§ **WHAT YOU ARE ASKED TO DO**: Which lines in the entries below contain the string "qrep"? Show each of them in full.
┄┄┄┄┄┄
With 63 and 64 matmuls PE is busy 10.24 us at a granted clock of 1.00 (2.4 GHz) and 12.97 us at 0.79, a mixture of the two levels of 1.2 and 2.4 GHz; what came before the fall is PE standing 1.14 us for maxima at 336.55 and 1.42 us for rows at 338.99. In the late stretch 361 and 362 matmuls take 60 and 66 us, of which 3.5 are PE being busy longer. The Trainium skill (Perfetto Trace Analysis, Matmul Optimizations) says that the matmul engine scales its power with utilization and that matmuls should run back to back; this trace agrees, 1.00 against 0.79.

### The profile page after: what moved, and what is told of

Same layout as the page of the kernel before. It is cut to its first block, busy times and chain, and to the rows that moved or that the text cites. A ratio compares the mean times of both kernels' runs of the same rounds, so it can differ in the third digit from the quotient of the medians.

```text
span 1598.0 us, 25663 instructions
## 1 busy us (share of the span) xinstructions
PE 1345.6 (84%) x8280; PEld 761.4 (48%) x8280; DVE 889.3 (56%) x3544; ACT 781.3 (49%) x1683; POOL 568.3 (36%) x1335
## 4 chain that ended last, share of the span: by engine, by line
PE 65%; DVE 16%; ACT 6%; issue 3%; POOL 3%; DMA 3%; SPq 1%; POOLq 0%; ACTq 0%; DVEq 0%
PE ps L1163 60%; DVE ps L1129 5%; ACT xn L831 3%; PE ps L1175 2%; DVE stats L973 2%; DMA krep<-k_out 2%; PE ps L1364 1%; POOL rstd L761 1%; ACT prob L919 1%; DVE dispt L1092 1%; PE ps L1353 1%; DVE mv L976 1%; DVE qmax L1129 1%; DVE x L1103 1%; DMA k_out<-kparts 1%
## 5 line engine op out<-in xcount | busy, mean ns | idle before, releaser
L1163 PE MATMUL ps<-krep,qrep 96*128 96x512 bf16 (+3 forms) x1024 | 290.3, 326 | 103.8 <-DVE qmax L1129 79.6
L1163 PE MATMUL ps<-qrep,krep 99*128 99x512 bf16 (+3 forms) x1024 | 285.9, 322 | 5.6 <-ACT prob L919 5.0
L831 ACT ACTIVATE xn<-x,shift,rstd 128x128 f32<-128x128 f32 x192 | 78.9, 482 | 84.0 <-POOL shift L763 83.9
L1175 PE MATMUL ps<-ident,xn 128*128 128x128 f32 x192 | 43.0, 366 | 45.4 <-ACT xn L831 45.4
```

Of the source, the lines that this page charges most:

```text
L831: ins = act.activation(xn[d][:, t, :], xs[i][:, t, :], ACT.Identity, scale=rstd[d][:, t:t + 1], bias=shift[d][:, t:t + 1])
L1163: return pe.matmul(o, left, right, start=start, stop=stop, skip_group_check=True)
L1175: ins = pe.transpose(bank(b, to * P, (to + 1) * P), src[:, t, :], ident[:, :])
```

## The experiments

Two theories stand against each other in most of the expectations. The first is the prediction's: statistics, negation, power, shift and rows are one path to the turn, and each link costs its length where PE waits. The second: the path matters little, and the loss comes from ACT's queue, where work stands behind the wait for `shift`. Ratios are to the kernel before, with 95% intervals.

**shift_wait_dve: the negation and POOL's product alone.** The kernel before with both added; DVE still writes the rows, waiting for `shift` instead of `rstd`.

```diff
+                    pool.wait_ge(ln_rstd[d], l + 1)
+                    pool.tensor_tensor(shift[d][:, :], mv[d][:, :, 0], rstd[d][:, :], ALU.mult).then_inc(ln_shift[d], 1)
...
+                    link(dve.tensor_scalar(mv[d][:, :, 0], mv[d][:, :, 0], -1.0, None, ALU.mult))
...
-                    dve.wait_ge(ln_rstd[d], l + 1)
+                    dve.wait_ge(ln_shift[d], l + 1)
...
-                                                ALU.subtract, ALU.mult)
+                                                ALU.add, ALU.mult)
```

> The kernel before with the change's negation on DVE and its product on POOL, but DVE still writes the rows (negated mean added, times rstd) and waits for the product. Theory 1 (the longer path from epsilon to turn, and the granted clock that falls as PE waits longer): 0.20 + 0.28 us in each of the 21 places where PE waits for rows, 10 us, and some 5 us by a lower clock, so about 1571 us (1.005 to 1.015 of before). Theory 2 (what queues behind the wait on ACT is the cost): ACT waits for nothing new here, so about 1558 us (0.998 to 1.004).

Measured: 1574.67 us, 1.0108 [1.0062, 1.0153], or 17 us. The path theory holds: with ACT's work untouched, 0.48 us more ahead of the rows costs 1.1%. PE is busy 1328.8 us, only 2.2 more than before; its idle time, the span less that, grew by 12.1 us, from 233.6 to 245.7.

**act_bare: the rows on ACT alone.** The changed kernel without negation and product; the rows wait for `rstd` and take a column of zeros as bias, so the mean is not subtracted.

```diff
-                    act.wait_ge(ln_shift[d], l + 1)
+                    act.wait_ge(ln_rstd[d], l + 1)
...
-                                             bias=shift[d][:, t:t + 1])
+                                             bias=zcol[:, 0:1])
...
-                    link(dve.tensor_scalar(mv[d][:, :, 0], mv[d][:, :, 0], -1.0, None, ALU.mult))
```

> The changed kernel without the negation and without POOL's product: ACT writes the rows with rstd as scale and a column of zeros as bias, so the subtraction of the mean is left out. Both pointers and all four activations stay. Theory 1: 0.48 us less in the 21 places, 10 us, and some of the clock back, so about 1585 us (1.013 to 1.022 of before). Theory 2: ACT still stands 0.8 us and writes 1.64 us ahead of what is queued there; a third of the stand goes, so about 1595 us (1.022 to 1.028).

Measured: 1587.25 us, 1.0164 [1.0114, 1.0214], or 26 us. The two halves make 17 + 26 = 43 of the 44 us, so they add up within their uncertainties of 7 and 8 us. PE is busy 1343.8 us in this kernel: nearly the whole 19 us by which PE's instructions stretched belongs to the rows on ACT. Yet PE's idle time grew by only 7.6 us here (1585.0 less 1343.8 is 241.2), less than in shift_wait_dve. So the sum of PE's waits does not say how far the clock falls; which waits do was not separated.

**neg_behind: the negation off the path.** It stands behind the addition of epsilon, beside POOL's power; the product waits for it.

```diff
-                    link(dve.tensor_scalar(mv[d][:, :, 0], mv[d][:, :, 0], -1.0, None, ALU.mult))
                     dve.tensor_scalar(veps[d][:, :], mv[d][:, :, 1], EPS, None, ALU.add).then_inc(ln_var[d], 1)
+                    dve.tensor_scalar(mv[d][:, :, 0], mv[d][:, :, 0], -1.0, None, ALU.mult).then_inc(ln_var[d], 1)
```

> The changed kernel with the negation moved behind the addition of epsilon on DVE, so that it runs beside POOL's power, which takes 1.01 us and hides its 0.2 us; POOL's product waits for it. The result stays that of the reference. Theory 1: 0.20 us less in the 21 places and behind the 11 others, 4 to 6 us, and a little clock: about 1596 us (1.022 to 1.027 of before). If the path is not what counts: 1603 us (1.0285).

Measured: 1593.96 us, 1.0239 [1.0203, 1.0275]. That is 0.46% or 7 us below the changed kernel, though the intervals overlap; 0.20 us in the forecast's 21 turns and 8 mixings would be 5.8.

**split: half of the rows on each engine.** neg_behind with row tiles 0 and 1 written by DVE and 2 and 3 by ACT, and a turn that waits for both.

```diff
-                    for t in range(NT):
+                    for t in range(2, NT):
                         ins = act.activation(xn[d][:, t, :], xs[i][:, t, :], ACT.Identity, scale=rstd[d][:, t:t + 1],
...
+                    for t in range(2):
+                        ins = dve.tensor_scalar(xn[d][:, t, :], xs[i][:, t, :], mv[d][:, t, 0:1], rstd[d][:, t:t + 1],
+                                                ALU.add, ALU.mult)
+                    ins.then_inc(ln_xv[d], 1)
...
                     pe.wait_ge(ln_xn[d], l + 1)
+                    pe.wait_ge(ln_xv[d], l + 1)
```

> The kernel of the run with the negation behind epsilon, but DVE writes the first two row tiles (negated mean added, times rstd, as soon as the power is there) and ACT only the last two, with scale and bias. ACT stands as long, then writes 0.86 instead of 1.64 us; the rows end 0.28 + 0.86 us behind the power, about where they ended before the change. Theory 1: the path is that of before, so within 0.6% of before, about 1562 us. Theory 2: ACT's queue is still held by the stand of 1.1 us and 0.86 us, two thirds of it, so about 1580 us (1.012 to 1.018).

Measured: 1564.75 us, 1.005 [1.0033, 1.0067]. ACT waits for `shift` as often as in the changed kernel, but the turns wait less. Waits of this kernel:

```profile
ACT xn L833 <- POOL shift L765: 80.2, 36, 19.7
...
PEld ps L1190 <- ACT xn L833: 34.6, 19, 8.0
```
┄┄┄┄┄┄
§ **RESPONSE TO THE TASK**:
L1163 PE MATMUL ps<-krep,qrep 96*128 96x512 bf16 (+3 forms) x1024 | 290.3, 326 | 103.8 <-DVE qmax L1129 79.6
L1163 PE MATMUL ps<-qrep,krep 99*128 99x512 bf16 (+3 forms) x1024 | 285.9, 322 | 5.6 <-ACT prob L919 5.0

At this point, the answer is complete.